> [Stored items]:
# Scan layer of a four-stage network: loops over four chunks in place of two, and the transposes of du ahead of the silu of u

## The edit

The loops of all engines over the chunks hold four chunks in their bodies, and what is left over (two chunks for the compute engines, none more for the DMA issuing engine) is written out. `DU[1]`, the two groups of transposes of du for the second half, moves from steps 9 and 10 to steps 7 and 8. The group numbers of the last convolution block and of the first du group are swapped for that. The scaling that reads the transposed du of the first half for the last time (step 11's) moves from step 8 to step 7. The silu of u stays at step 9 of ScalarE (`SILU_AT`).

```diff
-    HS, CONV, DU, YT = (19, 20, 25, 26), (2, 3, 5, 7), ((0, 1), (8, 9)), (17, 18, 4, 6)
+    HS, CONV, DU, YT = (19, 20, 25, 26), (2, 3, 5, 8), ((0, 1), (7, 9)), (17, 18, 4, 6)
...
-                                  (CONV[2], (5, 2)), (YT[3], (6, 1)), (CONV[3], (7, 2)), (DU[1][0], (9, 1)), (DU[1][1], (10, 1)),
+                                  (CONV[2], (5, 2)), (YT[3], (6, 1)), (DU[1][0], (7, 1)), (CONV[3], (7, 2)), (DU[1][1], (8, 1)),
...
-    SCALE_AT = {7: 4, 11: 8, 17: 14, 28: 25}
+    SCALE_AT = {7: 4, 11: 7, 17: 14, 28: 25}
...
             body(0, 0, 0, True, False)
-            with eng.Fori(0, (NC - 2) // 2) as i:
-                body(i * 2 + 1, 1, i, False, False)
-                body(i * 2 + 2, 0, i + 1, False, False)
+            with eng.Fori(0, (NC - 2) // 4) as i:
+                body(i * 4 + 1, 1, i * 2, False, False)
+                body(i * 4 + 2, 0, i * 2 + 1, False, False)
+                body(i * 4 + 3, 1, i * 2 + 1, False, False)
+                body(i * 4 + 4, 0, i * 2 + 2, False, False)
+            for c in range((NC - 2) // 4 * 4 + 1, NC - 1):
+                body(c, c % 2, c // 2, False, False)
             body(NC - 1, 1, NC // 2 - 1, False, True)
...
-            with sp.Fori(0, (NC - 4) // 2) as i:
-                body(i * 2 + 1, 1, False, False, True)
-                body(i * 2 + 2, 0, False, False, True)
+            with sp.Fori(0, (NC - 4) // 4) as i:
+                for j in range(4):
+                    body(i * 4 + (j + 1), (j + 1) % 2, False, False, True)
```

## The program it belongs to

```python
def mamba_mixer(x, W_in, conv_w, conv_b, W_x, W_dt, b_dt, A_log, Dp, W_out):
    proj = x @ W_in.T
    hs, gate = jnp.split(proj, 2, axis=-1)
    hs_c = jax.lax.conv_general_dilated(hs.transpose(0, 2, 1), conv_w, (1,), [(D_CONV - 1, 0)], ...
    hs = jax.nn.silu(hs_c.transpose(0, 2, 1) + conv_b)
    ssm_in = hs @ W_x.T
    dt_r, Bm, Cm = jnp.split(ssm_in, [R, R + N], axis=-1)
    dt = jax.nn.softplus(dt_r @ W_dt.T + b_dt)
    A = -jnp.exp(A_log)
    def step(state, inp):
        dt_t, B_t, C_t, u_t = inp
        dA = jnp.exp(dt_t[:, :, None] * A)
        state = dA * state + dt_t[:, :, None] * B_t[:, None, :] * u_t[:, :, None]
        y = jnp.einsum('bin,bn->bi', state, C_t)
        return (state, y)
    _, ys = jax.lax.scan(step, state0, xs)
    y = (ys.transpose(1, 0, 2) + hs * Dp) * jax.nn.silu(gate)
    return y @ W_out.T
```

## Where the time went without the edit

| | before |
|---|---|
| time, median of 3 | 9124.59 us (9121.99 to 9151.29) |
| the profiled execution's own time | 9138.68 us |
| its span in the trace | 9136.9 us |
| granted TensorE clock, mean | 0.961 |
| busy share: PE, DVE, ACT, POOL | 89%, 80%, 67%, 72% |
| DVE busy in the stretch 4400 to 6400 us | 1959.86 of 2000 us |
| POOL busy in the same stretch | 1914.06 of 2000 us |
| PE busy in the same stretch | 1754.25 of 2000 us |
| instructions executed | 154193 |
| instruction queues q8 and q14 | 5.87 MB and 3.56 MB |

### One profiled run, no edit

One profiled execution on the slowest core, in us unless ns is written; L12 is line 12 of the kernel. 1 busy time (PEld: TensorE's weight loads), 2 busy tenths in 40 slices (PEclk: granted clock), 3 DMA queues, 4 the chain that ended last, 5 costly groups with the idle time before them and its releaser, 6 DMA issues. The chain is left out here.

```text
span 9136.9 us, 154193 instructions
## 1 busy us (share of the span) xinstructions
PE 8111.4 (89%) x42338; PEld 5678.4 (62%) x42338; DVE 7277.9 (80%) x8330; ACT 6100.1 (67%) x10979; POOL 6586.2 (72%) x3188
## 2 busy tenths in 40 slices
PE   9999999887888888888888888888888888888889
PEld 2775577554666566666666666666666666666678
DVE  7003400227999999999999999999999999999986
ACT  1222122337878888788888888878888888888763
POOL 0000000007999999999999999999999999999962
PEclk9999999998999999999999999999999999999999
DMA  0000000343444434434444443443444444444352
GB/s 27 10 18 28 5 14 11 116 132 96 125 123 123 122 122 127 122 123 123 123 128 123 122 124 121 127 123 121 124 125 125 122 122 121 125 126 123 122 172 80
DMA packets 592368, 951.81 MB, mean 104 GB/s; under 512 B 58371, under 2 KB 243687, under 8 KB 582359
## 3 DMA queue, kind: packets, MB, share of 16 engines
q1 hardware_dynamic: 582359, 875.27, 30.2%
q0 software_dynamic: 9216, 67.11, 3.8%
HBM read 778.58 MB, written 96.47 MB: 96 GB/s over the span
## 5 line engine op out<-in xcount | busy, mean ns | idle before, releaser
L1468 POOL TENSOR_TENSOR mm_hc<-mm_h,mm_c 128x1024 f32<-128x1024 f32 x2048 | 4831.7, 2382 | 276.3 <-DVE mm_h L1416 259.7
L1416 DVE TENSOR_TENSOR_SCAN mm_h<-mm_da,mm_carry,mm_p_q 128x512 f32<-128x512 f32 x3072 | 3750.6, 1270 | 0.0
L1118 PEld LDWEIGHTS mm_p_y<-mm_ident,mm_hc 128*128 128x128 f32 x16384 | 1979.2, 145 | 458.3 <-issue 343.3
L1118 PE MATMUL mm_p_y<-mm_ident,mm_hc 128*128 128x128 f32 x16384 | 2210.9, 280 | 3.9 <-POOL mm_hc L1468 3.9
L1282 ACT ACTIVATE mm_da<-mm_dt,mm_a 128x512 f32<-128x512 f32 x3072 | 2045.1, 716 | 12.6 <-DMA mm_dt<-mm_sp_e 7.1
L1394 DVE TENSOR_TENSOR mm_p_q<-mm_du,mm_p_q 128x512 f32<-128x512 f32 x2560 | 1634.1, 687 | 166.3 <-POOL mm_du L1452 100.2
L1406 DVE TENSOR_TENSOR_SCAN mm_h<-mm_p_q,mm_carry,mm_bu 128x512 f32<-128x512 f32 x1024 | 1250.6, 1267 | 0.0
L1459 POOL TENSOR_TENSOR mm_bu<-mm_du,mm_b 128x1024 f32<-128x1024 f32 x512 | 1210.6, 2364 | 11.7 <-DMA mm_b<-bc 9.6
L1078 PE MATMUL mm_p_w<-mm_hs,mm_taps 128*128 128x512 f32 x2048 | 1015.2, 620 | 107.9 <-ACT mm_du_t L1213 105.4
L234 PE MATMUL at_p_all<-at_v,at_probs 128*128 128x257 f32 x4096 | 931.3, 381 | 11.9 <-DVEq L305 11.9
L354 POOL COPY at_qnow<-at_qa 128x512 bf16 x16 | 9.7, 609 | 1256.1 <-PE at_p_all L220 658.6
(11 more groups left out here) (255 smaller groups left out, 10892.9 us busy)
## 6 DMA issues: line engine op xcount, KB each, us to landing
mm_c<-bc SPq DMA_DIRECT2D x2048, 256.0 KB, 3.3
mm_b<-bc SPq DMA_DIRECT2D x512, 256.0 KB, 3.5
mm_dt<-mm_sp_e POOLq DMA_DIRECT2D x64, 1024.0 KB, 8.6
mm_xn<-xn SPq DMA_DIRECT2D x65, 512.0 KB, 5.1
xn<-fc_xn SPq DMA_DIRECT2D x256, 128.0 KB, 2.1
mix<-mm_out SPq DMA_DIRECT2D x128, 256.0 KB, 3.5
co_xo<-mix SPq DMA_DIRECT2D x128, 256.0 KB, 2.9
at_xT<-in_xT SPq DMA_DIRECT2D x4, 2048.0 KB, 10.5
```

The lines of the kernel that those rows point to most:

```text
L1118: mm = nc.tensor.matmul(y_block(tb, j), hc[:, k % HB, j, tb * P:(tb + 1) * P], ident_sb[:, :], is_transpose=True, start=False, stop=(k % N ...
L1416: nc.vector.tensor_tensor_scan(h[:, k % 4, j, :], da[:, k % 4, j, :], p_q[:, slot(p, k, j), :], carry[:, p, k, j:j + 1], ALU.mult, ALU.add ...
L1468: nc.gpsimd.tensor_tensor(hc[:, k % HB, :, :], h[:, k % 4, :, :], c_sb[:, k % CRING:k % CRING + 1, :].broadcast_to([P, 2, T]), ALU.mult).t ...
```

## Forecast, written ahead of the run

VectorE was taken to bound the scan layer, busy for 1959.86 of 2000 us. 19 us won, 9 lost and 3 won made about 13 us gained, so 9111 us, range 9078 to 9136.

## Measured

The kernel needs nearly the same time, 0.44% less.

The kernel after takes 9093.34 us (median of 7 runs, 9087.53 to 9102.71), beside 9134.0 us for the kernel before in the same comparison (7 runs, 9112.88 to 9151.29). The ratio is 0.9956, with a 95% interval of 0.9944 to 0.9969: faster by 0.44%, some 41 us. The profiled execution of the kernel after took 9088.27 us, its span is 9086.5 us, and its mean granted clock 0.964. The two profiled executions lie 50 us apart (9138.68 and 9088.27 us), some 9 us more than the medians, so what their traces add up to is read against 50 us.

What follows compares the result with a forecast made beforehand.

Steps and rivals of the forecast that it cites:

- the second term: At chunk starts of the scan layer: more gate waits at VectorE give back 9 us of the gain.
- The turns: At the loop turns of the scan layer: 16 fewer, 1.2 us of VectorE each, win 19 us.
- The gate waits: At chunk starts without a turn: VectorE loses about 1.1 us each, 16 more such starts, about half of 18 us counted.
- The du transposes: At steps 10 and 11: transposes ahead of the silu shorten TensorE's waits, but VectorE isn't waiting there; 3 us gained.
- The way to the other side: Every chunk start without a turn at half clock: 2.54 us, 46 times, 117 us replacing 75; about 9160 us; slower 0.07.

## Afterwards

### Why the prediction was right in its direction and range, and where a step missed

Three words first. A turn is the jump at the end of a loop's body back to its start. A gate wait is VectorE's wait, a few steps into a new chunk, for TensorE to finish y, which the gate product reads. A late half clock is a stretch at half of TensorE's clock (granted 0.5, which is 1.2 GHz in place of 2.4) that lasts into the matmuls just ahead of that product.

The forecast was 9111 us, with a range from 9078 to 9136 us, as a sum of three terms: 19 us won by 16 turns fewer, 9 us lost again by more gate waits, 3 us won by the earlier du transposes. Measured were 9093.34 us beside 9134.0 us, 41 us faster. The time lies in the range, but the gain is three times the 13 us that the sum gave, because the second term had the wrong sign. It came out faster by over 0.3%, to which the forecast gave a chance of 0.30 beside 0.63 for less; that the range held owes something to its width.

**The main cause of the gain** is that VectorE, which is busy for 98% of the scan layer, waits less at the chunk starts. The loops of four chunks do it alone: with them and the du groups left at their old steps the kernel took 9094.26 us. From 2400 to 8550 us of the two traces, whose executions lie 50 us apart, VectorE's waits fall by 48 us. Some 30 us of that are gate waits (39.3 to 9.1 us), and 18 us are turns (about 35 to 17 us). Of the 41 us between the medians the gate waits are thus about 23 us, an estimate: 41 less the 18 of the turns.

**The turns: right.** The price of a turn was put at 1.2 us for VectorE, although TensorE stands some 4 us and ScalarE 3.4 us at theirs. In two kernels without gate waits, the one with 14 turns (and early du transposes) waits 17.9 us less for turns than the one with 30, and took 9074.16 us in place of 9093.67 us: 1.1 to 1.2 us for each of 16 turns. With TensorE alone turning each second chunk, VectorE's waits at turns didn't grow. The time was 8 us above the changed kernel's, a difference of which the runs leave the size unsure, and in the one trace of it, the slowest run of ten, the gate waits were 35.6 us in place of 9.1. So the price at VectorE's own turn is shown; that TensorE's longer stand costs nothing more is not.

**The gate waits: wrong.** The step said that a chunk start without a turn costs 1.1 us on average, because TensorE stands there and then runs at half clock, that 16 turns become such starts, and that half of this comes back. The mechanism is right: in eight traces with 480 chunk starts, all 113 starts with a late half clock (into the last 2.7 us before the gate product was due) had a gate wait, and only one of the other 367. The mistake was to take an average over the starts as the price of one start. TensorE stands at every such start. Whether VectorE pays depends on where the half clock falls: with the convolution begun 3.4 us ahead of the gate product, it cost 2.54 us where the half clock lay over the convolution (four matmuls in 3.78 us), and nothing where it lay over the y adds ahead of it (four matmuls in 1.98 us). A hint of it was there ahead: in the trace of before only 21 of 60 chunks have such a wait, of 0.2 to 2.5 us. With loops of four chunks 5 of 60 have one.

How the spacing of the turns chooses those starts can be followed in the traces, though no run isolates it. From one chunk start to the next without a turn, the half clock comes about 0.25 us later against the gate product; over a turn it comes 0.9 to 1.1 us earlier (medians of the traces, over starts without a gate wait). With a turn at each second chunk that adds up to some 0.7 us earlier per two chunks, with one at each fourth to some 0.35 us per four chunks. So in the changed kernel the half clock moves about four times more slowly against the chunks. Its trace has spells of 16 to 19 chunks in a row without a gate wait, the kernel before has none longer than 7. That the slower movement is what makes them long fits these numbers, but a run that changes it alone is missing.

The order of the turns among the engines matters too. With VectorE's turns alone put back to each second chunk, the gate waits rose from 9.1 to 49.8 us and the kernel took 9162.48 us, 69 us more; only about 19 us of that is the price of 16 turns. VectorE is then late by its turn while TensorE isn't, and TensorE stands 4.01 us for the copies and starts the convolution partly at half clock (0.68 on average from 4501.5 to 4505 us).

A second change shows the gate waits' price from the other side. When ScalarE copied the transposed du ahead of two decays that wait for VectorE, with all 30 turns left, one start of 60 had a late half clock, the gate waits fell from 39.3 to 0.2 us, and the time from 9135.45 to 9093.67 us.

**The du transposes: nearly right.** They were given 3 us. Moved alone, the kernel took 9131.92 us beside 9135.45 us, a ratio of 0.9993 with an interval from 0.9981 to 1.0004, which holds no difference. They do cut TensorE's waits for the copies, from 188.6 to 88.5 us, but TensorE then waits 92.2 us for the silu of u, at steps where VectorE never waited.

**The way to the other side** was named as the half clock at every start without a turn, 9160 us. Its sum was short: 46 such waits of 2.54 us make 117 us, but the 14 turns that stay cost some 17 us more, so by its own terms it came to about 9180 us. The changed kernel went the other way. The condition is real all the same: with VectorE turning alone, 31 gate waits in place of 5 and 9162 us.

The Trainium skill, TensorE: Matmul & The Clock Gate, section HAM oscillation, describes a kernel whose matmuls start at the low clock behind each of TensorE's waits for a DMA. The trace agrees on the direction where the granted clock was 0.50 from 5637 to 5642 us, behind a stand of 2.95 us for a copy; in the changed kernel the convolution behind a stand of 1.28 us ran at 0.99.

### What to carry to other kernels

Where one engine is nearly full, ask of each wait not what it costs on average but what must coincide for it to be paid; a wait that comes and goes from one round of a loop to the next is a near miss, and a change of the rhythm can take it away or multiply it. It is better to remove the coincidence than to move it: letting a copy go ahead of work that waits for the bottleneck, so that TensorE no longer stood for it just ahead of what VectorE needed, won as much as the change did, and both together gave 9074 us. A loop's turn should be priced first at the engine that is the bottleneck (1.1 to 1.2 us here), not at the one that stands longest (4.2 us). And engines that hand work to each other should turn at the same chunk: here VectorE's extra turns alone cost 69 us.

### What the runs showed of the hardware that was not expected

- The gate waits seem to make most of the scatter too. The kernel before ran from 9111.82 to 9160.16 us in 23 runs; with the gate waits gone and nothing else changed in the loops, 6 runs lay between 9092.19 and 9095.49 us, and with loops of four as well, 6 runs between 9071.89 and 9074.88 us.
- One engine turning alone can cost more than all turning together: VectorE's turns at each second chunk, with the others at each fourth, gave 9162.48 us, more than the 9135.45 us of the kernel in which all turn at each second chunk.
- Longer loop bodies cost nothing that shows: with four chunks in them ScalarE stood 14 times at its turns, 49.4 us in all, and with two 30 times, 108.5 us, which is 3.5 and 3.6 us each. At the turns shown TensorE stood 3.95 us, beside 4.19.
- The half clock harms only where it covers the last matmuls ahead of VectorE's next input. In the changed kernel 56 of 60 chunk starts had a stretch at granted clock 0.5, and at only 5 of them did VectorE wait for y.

> [Exercise directions]: Taking every line of the records in turn, count the ones holding "range", and state nothing but the number.

> [Exercise output]: 5